> [Dataset records]
= = = = =

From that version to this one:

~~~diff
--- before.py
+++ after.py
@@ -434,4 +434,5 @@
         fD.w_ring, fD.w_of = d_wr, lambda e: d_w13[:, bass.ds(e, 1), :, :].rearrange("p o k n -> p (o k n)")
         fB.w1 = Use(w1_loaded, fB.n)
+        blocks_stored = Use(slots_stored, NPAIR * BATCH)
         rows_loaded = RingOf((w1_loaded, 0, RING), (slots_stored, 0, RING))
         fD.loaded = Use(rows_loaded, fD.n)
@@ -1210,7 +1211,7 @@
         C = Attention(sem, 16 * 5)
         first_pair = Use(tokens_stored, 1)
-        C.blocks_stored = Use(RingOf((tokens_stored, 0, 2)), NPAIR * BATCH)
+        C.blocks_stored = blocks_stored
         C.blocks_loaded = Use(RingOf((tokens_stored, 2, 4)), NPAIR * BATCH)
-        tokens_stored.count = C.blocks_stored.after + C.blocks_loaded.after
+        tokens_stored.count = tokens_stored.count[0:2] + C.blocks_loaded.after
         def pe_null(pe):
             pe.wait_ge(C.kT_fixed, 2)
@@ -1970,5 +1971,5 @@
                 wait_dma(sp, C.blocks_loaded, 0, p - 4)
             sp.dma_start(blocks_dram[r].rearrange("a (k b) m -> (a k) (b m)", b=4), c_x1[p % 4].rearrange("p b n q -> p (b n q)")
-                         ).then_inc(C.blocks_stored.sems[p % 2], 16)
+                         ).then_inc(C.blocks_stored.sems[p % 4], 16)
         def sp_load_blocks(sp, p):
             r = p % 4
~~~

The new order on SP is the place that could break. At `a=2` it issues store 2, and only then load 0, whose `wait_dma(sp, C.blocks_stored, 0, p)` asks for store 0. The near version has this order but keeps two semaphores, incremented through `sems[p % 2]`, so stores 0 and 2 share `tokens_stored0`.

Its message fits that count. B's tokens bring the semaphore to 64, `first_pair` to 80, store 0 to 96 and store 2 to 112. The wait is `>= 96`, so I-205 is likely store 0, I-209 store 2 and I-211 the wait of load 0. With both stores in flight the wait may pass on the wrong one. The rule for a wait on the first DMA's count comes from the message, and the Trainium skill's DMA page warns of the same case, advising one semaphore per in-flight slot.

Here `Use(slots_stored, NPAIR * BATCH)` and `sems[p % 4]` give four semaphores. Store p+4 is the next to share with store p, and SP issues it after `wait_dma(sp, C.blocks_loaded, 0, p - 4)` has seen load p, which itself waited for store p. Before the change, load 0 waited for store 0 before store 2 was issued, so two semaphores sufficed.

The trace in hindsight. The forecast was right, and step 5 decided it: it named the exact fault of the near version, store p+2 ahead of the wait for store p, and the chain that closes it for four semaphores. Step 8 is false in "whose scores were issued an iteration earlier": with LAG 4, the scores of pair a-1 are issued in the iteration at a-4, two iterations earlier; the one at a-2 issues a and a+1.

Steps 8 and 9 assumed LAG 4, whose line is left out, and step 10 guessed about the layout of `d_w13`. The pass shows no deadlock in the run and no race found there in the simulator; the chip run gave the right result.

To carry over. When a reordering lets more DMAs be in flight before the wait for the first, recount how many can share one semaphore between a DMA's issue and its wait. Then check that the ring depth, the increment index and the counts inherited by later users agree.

= = = = =

Reproduce every line from the entries that holds the word "BATCH".

+        blocks_stored = Use(slots_stored, NPAIR * BATCH)
-        C.blocks_stored = Use(RingOf((tokens_stored, 0, 2)), NPAIR * BATCH)
         C.blocks_loaded = Use(RingOf((tokens_stored, 2, 4)), NPAIR * BATCH)
Here `Use(slots_stored, NPAIR * BATCH)` and `sems[p % 4]` give four semaphores. Store p+4 is the next to share with store p, and SP issues it after `wait_dma(sp, C.blocks_loaded, 0, p - 4)` has seen load p, which itself waited for store p. Before the change, load 0 waited for store 0 before store 2 was issued, so two semaphores sufficed.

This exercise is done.